Céline Robert-Wasmer, directrice adjointe du centre hospitalier Sainte-Anne, à Paris

Entre le marteau de la décision politique et l’enclume de la mission de continuité des soins, au directeur d’amortir le choc. Les futurs patrons des hôpitaux sont conscients de la difficulté de leur mission. « Les marges de manœuvre sont ténues, reconnaît Gaëlle Feukeu, élève directrice au centre hospitalier de Compiègne-Noyon. C’est dans ce contexte de contrainte qu’il faut faire preuve d’imagination, de créativité. Nous devons fédérer les énergies. » Cette prise avec la réalité, les élèves directeurs ne l’acquièrent pas entre les murs de l’école rennaise, mais sur le terrain, au contact de leurs aînés.

« Faire avancer un hôpital, ce n’est pas seulement gérer l’existant. C’est créer des partenariats entre les établissements, travailler avec les médecins de ville, les établissements médico-sociaux, les collectivités territoriales. C’est décloisonner des organisations humaines qui n’ont pas l’habitude de travailler ensemble, explique Céline Robert-Wasmer, directrice adjointe du centre hospitalier Sainte-Anne, à Paris. Et cela dans un but : améliorer la qualité des soins apportés aux patients. L’aspect financier pousse à optimiser les organisations. »

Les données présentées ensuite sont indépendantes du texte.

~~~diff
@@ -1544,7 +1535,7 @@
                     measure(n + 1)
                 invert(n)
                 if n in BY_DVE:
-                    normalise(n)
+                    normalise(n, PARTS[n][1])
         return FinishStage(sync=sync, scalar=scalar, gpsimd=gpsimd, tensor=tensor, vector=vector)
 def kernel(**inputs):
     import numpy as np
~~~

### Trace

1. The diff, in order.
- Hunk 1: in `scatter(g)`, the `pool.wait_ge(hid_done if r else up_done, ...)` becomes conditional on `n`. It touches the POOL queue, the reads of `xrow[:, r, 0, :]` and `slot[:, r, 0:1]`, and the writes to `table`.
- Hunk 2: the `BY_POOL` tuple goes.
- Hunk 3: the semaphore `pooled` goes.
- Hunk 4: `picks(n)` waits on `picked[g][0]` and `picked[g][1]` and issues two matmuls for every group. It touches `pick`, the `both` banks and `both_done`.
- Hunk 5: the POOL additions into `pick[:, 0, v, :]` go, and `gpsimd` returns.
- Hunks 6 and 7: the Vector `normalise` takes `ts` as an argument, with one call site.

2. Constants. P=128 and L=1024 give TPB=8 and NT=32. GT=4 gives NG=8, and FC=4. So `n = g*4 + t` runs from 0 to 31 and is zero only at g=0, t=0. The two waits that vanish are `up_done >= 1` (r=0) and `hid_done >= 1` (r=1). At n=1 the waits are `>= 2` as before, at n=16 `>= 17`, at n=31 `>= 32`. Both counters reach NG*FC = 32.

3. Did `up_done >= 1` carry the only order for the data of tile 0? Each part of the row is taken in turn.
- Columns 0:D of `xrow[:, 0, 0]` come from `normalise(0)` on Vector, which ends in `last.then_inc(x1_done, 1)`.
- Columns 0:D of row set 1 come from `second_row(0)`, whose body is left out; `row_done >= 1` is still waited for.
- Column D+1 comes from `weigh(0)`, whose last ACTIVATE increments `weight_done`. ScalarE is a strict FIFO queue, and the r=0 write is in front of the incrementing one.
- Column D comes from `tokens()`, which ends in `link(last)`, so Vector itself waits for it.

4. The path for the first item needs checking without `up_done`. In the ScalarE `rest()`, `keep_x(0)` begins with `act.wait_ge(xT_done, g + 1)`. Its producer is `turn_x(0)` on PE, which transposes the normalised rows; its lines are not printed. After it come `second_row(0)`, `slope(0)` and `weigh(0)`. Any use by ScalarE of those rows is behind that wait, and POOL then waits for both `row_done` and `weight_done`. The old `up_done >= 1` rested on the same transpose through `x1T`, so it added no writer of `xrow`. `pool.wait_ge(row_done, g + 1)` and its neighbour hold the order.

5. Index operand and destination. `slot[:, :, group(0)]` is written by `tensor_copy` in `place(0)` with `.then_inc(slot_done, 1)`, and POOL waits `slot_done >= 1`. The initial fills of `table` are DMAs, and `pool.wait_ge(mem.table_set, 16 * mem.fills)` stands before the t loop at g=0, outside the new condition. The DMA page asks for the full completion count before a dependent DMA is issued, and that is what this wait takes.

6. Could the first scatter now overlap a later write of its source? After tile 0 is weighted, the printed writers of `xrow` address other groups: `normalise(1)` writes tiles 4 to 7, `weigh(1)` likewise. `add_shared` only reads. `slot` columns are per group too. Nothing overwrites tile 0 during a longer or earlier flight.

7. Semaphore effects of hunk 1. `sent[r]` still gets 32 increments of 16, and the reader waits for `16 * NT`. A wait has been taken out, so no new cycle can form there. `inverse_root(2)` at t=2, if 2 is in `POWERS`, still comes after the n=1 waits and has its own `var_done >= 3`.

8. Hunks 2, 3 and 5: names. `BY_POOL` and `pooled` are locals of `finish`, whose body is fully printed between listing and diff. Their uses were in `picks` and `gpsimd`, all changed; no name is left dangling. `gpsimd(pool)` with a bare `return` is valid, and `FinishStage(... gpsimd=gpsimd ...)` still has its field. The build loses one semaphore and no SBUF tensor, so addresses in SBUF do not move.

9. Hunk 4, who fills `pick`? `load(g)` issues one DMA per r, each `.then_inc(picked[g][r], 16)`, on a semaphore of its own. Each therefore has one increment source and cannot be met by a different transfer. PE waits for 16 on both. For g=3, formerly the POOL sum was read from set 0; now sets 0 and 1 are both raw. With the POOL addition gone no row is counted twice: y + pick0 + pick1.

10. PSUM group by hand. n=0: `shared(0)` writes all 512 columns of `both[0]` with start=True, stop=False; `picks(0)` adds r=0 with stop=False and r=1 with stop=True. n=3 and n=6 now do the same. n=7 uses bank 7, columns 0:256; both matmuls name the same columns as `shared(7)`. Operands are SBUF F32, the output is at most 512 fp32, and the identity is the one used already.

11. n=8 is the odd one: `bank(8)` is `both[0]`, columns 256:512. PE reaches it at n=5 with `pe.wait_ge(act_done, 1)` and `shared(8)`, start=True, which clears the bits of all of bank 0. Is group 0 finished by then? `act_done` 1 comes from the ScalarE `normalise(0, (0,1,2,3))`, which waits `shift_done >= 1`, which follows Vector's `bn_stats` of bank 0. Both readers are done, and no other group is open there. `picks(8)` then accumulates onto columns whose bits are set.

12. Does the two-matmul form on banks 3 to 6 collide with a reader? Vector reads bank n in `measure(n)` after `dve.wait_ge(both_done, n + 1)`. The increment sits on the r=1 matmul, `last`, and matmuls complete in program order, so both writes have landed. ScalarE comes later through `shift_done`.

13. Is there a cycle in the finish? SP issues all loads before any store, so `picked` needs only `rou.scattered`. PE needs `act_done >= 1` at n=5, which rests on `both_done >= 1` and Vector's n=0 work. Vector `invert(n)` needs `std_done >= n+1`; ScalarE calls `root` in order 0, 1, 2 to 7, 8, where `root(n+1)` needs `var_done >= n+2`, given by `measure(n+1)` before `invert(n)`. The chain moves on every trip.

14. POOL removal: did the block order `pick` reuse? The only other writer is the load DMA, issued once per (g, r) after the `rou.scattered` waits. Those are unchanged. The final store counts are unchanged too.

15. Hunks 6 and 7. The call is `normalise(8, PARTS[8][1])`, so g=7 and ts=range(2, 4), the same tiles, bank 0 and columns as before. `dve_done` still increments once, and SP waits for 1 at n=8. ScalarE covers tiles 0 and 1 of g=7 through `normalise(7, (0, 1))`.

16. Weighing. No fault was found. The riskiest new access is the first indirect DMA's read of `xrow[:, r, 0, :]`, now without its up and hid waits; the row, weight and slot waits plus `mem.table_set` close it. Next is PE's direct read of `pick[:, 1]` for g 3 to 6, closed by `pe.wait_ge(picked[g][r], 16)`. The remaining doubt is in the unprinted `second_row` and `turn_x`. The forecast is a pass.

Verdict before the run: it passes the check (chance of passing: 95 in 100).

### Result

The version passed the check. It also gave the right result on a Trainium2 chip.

La formation sur le terrain, les élèves l’acquièrent à travers un stage de près d’une année, qu’ils suivent au long de leurs deux ans d’apprentissage. Une durée insuffisante, jugent plusieurs enseignants, qui travaillent à une reconfiguration de la formation pour privilégier l’alternance, avec deux semaines à l’école suivies de deux mois en établissement et, en fin de cursus, une période de spécialisation, dernier galop d’essai avant d’intégrer un centre de santé avec le titre de directeur. La réforme pourrait être mise en place dès la rentrée de janvier 2019, si les représentants du monde hospitalier donnent leur feu vert.